§ **Problem to work on**: Search the records for the string "earlier" and return each line that has it.

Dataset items
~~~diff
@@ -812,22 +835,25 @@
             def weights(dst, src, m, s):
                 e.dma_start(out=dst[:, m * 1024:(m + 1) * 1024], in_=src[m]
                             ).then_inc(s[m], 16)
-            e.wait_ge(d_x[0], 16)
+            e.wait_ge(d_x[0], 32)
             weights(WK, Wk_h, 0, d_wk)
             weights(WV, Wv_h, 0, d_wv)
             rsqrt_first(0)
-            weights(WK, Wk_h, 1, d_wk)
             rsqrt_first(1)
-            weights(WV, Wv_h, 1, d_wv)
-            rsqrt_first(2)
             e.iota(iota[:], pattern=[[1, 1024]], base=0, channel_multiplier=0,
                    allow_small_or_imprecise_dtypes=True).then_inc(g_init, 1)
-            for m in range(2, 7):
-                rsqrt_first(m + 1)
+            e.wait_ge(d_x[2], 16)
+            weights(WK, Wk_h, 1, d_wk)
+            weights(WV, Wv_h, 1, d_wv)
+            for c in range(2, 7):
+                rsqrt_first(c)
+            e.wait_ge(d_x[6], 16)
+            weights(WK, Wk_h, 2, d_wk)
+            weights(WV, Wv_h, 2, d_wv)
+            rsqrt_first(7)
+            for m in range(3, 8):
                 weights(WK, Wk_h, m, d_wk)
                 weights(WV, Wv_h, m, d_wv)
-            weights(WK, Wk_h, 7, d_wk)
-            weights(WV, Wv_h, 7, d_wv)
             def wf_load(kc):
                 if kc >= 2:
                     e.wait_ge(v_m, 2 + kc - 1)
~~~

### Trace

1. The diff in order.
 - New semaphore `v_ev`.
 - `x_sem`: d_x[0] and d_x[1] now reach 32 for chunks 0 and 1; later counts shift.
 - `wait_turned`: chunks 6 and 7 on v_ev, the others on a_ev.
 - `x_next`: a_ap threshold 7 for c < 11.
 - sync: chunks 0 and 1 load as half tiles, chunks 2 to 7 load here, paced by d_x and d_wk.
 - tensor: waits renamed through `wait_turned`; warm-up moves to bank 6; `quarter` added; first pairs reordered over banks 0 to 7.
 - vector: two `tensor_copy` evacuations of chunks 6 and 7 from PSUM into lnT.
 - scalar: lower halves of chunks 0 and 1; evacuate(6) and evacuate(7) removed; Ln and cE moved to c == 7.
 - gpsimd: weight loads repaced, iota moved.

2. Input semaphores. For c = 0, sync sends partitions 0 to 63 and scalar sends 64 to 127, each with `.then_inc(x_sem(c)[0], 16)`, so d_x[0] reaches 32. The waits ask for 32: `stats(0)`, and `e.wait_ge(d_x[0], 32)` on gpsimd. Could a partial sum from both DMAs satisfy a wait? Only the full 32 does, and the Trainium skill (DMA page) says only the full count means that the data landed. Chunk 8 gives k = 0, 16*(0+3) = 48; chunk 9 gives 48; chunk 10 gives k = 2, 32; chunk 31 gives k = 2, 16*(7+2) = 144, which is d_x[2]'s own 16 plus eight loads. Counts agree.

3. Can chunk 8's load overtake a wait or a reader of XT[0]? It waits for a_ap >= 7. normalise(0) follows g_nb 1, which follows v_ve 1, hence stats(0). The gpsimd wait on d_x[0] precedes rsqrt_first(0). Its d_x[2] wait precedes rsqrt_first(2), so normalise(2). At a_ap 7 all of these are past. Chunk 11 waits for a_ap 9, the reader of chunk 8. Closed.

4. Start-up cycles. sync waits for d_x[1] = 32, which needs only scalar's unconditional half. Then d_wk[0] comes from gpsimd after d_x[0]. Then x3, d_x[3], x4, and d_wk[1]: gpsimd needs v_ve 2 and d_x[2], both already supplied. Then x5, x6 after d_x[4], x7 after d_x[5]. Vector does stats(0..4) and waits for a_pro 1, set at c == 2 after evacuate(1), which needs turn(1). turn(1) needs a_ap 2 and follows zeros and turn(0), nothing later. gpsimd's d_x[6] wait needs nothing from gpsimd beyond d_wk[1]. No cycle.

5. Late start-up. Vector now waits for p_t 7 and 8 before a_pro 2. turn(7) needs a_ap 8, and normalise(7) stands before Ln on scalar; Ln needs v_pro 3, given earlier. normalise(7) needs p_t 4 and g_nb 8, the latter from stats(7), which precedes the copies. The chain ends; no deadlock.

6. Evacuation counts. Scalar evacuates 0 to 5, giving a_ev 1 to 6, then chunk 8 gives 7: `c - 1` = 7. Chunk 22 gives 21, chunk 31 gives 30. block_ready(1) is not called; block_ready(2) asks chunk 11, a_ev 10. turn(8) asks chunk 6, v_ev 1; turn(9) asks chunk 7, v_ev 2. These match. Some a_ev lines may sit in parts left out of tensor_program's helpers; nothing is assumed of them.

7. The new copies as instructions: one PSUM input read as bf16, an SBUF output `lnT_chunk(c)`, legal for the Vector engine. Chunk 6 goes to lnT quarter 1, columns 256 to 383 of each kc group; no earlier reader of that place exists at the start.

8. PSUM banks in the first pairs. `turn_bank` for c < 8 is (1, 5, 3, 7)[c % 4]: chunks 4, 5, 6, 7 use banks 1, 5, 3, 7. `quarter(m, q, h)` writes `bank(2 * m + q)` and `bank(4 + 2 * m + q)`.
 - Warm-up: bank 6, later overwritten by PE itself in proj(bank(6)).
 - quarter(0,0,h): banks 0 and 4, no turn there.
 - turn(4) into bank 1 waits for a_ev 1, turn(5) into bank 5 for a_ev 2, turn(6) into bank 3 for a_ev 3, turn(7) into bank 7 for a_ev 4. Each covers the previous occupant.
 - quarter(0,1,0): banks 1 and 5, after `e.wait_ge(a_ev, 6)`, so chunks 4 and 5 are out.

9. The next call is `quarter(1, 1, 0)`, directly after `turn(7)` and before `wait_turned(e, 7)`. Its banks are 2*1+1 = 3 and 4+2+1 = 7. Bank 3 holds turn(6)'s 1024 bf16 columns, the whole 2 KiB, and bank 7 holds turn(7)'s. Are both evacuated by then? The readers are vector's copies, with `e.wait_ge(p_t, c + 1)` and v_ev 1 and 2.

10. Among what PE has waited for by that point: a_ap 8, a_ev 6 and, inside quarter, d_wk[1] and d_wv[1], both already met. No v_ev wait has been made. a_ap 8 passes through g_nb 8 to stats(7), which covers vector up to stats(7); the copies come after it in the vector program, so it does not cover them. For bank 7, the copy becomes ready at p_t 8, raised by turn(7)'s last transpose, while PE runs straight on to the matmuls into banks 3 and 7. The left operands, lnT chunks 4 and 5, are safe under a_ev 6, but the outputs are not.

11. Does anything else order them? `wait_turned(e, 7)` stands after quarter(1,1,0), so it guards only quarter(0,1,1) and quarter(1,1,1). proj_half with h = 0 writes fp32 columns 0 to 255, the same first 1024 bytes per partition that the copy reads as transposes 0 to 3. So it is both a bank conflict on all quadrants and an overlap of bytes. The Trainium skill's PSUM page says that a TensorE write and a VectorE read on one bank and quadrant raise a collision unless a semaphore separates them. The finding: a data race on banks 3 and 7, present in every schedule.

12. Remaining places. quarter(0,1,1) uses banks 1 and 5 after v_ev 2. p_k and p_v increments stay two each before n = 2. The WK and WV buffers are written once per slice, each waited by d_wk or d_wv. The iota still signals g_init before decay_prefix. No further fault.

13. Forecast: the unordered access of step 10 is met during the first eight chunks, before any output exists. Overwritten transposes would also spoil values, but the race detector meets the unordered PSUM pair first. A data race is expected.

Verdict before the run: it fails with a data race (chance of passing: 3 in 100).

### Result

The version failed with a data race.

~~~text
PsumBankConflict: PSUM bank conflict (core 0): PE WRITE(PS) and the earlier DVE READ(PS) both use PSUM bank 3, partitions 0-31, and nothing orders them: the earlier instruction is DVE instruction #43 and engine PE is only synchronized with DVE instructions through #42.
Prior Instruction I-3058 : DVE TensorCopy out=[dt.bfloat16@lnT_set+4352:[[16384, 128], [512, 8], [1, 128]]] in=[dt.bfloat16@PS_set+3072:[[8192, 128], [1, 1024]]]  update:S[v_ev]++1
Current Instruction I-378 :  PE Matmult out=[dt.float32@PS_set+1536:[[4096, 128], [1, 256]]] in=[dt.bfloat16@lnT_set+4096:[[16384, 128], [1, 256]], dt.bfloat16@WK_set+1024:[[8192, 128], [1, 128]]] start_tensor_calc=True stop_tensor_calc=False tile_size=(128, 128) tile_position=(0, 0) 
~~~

§ **Result for this exercise**:
5. Late start-up. Vector now waits for p_t 7 and 8 before a_pro 2. turn(7) needs a_ap 8, and normalise(7) stands before Ln on scalar; Ln needs v_pro 3, given earlier. normalise(7) needs p_t 4 and g_nb 8, the latter from stats(7), which precedes the copies. The chain ends; no deadlock.
7. The new copies as instructions: one PSUM input read as bf16, an SBUF output `lnT_chunk(c)`, legal for the Vector engine. Chunk 6 goes to lnT quarter 1, columns 256 to 383 of each kc group; no earlier reader of that place exists at the start.
PsumBankConflict: PSUM bank conflict (core 0): PE WRITE(PS) and the earlier DVE READ(PS) both use PSUM bank 3, partitions 0-31, and nothing orders them: the earlier instruction is DVE instruction #43 and engine PE is only synchronized with DVE instructions through #42.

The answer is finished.